The government of British Columbia has extended more than $1 billion in the form of tax credits to largely foreign-owned oil and gas companies fracking vast expanses of northern B.C. over the last five years.

According to the B.C. auditor general's 2014 summary financial statements report, the province delivered $587 million in incentives to the fracking industry alone last year and $412 million in 2013. The payments were all deducted from royalties.

Shale gas producers such as the Malaysian-owned Progress Energy or Houston-based Apache now pay the province a modest fee or royalty for the right to mine B.C.'s northern gas fields, which are owned by the citizens and First Nations of British Columbia.
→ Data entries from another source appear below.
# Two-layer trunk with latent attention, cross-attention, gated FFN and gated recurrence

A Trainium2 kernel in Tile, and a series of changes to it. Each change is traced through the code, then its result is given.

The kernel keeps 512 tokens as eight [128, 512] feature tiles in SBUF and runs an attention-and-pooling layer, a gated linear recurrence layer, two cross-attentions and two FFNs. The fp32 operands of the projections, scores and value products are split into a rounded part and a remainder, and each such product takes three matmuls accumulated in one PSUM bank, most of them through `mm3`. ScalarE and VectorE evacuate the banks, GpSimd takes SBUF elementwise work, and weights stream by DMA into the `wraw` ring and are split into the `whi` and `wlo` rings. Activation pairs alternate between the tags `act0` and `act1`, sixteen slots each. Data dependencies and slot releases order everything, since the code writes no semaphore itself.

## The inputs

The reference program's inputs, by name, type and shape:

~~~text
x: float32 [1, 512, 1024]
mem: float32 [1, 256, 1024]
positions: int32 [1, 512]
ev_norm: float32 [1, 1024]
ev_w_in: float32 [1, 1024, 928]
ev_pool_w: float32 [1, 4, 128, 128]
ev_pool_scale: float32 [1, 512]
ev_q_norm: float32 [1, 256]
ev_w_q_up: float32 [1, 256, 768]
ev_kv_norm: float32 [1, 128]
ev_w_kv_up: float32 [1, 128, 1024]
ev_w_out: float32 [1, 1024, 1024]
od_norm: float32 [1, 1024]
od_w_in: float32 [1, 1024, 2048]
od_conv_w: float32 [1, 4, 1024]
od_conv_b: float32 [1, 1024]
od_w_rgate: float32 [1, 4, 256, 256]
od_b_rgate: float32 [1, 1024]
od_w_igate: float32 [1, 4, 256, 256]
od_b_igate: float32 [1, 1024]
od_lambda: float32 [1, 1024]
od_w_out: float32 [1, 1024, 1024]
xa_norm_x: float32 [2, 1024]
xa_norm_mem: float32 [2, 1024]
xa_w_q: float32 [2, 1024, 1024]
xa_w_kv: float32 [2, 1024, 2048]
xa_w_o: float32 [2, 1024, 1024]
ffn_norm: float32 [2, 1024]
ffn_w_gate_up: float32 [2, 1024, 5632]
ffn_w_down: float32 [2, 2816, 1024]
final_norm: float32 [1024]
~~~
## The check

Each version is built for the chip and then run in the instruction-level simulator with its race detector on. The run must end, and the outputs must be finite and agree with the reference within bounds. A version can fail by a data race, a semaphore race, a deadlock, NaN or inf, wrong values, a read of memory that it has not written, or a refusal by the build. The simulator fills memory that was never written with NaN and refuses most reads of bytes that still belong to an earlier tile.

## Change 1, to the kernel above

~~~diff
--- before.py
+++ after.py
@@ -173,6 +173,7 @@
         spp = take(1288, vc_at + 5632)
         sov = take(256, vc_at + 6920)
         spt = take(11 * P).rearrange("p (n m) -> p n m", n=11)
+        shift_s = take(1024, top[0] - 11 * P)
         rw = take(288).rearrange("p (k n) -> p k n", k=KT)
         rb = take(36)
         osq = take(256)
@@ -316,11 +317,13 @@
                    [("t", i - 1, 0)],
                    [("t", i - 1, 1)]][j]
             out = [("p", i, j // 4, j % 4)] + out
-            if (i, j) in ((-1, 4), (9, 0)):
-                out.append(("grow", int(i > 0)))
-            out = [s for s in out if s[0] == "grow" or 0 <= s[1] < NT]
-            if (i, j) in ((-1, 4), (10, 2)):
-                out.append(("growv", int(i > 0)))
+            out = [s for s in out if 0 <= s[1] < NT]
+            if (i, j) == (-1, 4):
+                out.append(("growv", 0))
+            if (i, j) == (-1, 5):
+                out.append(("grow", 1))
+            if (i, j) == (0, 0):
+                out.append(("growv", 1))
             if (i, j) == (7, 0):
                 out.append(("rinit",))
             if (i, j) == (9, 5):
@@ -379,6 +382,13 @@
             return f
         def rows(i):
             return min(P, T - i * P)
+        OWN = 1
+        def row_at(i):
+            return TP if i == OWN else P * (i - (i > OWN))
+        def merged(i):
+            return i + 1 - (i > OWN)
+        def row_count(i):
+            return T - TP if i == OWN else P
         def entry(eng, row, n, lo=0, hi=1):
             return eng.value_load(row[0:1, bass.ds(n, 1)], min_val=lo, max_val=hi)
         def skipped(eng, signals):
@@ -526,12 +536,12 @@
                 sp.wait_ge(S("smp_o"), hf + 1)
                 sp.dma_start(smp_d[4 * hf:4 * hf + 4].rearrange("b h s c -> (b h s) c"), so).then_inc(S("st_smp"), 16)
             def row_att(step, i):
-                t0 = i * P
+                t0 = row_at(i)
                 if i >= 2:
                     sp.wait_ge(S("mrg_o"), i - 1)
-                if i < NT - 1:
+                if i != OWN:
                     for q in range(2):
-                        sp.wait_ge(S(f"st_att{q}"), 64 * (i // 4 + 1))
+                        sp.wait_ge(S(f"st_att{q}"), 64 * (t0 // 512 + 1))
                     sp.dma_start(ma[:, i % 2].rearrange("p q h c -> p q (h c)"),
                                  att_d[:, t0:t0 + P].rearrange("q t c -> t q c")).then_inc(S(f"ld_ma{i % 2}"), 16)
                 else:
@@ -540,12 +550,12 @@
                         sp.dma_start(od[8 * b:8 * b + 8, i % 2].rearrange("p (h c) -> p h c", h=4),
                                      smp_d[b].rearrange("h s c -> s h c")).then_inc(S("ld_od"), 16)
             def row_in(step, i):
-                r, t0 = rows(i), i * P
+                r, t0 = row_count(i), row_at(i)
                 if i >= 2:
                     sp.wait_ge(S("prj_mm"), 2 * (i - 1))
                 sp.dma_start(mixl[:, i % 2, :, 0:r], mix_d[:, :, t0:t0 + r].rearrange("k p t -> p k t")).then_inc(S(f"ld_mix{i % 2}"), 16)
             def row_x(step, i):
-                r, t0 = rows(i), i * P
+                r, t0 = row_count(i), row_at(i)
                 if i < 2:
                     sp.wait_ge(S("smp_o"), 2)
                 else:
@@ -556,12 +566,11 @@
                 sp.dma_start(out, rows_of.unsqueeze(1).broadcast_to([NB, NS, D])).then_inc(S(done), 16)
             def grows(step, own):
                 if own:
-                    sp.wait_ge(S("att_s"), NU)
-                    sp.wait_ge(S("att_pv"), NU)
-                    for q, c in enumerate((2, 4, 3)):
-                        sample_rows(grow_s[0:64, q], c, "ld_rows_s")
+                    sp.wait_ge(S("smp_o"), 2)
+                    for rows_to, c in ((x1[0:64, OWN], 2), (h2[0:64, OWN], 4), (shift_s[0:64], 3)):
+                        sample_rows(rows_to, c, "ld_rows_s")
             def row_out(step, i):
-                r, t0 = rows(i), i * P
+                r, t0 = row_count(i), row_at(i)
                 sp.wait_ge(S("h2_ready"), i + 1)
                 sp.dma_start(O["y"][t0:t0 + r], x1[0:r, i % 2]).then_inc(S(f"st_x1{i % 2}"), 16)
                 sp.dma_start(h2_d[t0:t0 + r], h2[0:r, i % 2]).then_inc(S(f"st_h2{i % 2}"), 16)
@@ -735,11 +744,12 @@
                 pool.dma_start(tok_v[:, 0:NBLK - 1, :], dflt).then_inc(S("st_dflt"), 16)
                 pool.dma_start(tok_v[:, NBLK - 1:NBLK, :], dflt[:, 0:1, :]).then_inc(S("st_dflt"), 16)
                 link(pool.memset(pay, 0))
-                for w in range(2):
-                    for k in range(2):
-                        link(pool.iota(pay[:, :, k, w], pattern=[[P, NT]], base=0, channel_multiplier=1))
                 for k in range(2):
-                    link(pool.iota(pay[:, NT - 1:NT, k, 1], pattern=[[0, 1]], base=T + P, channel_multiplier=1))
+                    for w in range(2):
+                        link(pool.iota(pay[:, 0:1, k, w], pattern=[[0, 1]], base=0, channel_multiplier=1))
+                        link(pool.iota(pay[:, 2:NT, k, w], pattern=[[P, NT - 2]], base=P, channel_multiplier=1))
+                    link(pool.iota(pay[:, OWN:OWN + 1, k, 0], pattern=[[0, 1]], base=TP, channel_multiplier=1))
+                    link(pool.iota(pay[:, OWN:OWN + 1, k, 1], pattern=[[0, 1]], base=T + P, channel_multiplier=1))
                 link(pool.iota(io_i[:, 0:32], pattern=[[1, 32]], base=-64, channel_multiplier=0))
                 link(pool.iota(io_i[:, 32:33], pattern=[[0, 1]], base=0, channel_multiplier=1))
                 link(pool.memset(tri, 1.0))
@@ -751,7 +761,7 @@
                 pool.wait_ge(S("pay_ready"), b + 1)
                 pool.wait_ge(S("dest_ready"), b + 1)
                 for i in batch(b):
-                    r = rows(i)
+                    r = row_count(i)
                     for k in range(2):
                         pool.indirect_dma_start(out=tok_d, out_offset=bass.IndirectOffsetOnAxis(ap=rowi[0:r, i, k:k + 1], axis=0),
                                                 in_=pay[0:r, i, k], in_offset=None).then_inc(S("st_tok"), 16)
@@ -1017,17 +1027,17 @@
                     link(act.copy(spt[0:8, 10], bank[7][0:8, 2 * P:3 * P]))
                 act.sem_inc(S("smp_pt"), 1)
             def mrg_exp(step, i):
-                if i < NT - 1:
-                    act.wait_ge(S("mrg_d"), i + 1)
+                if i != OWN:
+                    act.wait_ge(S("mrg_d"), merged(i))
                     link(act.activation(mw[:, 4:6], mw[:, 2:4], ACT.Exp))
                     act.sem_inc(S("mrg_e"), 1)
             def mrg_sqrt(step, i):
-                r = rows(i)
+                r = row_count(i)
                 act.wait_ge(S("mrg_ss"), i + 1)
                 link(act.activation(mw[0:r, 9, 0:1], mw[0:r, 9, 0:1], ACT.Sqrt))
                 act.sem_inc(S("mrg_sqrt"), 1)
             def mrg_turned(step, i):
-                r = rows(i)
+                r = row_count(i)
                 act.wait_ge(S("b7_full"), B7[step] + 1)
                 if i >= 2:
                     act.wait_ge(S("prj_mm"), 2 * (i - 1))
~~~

Given falling gas prices and the province's slowed liquefied natural gas ambitions, the government has quietly subsidized the indebted industry with lower royalties and a variety of credits for deep well shale gas fracking, road construction and summer well drilling. (Most gas wells are drilled in the winter when the ground is hard.)

Under the program offered by Premier Christy Clark's government, industry "can simply reduce the royalty amount that they owe government by the incentive amount that they are entitled to," explains auditor general Carol Bellringer in the report.

The province has extended so many drilling and construction credits to the cash-strapped industry that 30 per cent of all gross natural gas royalty income is now subtracted from the provincial ledger and given back to industry.